BOSTON (CBS) -- A group of 11 law and labor arbitration professors have filed the fifth amicus brief supporting Tom Brady in his case against Roger Goodell and the National Football League.
The group, which includes Richard Freeman, Co-Director of the Labor and Worklife Program at Harvard, and professors at schools ranging from Cornell to UCLA, argues that Goodell "improperly exercised his authority as an arbitrator" in upholding Brady's four-game suspension for his alleged role in DeflateGate. Their brief, like others filed this week, presents Brady and Goodell's case as one with far-reaching, negative implications for future labor disputes.

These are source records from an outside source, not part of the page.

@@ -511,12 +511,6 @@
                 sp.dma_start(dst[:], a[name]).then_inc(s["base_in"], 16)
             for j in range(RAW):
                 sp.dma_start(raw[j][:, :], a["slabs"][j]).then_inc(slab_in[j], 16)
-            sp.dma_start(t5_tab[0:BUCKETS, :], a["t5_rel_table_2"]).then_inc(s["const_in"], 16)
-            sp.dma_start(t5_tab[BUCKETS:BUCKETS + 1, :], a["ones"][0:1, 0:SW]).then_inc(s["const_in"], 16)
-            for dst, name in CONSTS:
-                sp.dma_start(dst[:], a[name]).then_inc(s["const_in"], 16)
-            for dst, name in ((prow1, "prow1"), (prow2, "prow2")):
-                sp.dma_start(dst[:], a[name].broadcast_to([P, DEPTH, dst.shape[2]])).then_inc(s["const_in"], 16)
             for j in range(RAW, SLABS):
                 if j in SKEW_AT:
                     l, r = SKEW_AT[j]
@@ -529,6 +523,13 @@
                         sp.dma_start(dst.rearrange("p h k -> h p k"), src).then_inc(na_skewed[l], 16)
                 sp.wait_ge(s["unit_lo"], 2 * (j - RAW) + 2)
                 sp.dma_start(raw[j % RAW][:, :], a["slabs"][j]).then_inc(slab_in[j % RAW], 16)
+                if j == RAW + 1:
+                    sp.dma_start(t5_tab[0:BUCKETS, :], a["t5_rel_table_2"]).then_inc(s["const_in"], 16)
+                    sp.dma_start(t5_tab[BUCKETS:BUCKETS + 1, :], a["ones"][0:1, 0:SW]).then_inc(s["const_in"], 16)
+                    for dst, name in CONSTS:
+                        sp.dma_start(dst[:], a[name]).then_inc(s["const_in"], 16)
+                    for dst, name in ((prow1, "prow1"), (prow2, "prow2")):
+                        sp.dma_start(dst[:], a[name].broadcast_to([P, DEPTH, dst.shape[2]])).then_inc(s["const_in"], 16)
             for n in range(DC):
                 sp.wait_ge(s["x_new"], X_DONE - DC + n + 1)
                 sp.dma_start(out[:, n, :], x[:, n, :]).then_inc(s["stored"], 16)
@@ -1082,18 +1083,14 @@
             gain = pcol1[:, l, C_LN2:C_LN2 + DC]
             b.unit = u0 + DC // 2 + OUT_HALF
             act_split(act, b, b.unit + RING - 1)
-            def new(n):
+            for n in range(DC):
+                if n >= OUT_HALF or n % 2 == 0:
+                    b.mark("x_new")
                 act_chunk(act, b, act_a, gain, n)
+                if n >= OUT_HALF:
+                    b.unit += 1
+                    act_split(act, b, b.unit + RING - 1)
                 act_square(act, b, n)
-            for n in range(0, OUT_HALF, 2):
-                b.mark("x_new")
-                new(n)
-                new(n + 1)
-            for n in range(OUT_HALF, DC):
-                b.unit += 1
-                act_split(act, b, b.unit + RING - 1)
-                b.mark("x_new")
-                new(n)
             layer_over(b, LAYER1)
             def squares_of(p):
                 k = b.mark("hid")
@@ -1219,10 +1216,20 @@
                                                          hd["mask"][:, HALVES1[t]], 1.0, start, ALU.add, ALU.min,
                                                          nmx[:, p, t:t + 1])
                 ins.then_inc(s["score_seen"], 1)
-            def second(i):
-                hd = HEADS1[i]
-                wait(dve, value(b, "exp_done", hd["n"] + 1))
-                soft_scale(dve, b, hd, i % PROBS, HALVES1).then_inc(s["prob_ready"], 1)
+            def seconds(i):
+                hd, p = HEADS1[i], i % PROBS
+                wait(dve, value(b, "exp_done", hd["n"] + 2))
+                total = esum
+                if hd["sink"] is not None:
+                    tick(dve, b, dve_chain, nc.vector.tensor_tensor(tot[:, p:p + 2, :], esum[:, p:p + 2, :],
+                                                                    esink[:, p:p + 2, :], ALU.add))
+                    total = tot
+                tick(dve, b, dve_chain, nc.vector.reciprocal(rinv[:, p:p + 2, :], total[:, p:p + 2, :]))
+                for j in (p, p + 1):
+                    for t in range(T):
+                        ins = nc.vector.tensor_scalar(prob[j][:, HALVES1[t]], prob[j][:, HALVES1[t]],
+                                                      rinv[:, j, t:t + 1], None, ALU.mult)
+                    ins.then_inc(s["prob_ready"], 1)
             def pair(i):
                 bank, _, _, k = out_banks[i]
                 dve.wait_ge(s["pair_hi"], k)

The brief, filed on May 31, cited a series of three Supreme Court decisions known as the "Steelworkers Trilogy," which ruled that arbitrator awards are "legitimate only so long as it draws its essence from the collective bargaining agreement." The ultimate purpose of these rulings was that an arbitrator, which Goodell appointed himself to be in the case of DeflateGate, should not "dispense his own brand of industrial justice."
The professors argue that Goodell overstepped his authority when he upheld Brady's suspension based on new evidence and charges that were not part of the original appeal. The filing also derided Goodell's comparison of deflated footballs to use of performance-enhancing drugs. The problem with this comparison is that the penalties for PEDs were clearly outlined in the CBA, while no such details were outlined for football deflation.
In concluding that the decision to reverse Judge Richard Berman's ruling and uphold Brady's suspension "empowers arbitrators to ignore the parties' arguments and CBA-imposed limitations on their power, and denies recourse to parties that have suffered even the most egregious violations of industrial due process," the brief calls for a rehearing to "correct the panel's errors," referring to the group of judges who upheld the NFL's penalties.